* **Try it**: Give the number of lines in this listing that hold "LDWEIGHTS". No other words belong in the reply.
⟨
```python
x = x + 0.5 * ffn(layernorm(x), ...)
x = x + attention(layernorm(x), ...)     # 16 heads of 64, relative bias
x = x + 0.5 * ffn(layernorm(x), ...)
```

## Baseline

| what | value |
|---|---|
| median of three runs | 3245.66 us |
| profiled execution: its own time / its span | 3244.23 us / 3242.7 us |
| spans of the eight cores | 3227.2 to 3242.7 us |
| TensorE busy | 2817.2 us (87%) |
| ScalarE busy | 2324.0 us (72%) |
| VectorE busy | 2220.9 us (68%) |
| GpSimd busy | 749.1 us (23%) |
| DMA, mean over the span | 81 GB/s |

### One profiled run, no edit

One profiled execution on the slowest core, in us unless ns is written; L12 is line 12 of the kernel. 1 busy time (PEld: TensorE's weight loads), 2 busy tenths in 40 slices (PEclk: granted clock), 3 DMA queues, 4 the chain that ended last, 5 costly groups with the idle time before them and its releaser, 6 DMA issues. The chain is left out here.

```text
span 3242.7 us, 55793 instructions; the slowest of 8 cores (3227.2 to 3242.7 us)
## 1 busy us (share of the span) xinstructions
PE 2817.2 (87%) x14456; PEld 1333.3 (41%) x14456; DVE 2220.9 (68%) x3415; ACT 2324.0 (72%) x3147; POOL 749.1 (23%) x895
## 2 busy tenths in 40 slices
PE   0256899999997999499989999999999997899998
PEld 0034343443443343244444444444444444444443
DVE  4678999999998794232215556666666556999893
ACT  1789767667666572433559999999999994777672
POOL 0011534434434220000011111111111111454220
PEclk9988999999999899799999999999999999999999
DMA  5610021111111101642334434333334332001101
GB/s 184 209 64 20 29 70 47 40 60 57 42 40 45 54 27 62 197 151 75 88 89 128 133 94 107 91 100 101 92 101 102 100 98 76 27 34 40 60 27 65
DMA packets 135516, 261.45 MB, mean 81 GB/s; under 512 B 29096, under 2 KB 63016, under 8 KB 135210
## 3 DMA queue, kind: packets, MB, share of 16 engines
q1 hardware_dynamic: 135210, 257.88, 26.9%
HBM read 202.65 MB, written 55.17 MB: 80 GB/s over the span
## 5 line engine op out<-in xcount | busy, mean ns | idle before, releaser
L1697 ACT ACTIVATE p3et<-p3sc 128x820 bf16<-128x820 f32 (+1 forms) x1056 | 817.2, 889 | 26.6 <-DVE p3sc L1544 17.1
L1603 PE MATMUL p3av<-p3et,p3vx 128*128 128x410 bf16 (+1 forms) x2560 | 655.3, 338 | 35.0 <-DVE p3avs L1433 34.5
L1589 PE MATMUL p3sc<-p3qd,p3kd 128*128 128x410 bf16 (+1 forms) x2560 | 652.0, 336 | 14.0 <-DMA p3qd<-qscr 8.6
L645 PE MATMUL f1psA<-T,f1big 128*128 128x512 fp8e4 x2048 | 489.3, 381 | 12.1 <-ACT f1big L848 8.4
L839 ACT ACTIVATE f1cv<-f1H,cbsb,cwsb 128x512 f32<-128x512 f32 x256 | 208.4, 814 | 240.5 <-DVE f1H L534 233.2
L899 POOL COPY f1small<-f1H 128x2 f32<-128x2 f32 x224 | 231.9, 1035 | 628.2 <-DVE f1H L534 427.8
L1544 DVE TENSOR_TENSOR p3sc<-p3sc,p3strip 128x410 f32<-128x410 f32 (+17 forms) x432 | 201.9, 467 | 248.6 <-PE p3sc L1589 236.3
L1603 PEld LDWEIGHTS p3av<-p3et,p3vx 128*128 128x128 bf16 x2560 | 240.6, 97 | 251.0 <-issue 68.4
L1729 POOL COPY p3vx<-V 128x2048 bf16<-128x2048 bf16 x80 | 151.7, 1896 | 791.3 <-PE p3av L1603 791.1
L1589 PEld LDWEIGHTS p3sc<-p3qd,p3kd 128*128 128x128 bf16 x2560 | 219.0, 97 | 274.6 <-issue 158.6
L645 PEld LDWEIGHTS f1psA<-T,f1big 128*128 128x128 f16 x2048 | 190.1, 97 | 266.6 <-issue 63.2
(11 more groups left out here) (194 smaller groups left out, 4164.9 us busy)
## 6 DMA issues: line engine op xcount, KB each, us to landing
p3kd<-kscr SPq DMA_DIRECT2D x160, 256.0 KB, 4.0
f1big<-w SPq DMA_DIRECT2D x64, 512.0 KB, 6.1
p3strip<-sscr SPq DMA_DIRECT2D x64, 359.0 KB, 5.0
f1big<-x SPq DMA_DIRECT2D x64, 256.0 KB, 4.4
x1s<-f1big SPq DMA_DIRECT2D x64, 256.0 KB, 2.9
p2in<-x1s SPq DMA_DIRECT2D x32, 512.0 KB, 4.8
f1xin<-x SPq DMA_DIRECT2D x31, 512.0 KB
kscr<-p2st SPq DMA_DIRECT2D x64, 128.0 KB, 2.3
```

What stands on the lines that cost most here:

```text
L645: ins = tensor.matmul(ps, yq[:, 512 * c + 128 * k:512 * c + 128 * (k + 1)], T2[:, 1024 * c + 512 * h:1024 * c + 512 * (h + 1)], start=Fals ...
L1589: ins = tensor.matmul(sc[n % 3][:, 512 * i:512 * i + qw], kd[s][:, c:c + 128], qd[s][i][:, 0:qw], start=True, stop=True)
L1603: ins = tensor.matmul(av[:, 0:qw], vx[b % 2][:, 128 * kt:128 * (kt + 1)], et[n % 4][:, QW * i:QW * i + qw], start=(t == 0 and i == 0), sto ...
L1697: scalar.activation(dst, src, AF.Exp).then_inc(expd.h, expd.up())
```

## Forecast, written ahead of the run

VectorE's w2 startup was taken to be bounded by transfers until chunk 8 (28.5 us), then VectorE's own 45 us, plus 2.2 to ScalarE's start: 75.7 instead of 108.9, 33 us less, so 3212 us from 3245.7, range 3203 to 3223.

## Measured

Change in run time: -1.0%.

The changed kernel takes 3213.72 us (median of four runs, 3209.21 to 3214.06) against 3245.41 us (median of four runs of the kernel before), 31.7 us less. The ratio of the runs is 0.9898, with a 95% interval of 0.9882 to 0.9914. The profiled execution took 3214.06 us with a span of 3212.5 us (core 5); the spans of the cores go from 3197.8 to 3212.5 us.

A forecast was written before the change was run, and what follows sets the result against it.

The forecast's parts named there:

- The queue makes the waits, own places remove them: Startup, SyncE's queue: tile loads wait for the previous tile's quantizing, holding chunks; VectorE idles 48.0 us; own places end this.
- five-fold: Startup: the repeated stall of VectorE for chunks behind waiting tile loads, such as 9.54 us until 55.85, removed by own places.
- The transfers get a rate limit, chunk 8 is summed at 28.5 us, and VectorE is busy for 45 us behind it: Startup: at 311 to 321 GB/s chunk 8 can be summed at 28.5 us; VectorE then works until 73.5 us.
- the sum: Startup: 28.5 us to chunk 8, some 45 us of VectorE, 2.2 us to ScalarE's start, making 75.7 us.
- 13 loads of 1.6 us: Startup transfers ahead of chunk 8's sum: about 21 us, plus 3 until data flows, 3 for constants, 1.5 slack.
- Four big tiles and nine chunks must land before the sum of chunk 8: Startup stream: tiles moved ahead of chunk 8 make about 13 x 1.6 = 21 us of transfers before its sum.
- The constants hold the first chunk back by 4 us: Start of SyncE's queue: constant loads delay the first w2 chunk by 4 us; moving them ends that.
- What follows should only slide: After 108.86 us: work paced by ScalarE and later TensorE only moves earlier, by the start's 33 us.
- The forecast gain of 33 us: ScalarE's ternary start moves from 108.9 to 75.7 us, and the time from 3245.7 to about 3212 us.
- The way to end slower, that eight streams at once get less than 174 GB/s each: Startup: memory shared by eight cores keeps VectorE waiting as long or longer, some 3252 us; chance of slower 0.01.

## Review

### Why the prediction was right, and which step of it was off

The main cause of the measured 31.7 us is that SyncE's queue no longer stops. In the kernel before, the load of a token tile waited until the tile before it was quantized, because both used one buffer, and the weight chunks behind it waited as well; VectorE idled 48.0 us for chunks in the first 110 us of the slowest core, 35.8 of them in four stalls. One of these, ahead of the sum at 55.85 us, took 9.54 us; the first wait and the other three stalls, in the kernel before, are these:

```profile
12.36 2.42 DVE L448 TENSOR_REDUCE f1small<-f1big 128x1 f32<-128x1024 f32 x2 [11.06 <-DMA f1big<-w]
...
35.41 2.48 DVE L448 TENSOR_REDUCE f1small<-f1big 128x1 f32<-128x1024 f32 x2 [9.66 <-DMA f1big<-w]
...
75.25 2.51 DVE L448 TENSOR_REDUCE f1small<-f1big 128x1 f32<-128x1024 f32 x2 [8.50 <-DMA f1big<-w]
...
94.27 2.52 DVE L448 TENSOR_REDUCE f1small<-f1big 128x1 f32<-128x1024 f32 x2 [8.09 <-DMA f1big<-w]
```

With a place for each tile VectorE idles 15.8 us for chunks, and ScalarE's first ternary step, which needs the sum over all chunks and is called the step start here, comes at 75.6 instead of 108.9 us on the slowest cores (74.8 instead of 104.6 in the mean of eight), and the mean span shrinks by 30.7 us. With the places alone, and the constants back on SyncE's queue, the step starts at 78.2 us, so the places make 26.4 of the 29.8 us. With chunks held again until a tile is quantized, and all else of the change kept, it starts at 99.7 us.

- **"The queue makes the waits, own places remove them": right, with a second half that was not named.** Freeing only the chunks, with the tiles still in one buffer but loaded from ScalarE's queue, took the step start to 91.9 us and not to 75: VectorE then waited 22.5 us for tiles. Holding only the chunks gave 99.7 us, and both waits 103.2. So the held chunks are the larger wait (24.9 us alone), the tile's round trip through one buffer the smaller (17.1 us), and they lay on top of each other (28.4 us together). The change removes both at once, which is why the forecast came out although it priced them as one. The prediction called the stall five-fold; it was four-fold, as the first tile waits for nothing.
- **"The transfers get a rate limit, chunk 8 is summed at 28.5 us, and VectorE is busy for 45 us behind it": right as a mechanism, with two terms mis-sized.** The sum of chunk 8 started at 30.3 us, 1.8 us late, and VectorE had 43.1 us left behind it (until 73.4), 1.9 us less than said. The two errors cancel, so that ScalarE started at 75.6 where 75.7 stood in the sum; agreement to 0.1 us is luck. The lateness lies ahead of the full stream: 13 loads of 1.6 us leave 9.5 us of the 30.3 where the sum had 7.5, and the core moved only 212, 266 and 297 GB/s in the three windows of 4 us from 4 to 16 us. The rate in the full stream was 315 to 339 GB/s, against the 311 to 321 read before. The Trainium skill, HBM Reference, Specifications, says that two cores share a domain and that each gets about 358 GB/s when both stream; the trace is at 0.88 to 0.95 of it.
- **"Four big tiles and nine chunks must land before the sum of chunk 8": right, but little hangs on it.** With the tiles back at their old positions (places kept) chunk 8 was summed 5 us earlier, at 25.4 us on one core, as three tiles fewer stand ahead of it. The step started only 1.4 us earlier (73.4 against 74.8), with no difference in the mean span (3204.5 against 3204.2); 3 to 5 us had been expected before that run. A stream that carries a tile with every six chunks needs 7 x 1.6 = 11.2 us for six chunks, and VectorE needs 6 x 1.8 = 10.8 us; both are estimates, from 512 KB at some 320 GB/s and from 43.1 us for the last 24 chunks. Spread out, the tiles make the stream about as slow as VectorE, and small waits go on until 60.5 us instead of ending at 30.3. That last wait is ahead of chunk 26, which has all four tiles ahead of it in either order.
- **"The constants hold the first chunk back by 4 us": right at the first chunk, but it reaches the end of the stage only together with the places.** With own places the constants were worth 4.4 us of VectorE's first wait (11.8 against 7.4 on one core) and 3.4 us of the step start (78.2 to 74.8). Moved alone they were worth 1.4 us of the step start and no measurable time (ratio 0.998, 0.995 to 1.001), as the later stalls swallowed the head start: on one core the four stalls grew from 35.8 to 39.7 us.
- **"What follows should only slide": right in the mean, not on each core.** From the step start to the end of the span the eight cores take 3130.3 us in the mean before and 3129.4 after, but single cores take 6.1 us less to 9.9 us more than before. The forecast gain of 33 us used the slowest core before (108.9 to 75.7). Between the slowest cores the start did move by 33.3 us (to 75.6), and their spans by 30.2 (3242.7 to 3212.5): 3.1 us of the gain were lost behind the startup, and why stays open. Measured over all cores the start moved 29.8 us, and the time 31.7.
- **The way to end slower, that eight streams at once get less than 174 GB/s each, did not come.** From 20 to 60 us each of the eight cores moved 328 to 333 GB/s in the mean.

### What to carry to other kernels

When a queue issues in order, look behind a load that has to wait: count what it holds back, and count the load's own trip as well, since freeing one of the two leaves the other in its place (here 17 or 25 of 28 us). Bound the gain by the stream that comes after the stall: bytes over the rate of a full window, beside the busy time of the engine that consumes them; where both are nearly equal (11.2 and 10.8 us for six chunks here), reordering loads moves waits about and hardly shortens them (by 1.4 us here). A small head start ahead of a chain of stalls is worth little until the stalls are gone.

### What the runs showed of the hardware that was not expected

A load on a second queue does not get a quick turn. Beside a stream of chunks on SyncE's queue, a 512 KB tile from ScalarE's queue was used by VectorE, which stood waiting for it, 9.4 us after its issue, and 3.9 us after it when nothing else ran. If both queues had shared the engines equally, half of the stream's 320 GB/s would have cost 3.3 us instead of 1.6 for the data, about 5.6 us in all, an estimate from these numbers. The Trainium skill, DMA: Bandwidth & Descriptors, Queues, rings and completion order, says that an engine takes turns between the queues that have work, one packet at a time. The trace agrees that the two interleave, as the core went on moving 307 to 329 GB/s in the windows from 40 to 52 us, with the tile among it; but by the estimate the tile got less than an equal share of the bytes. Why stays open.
⟩
* **Solution to the problem**: 3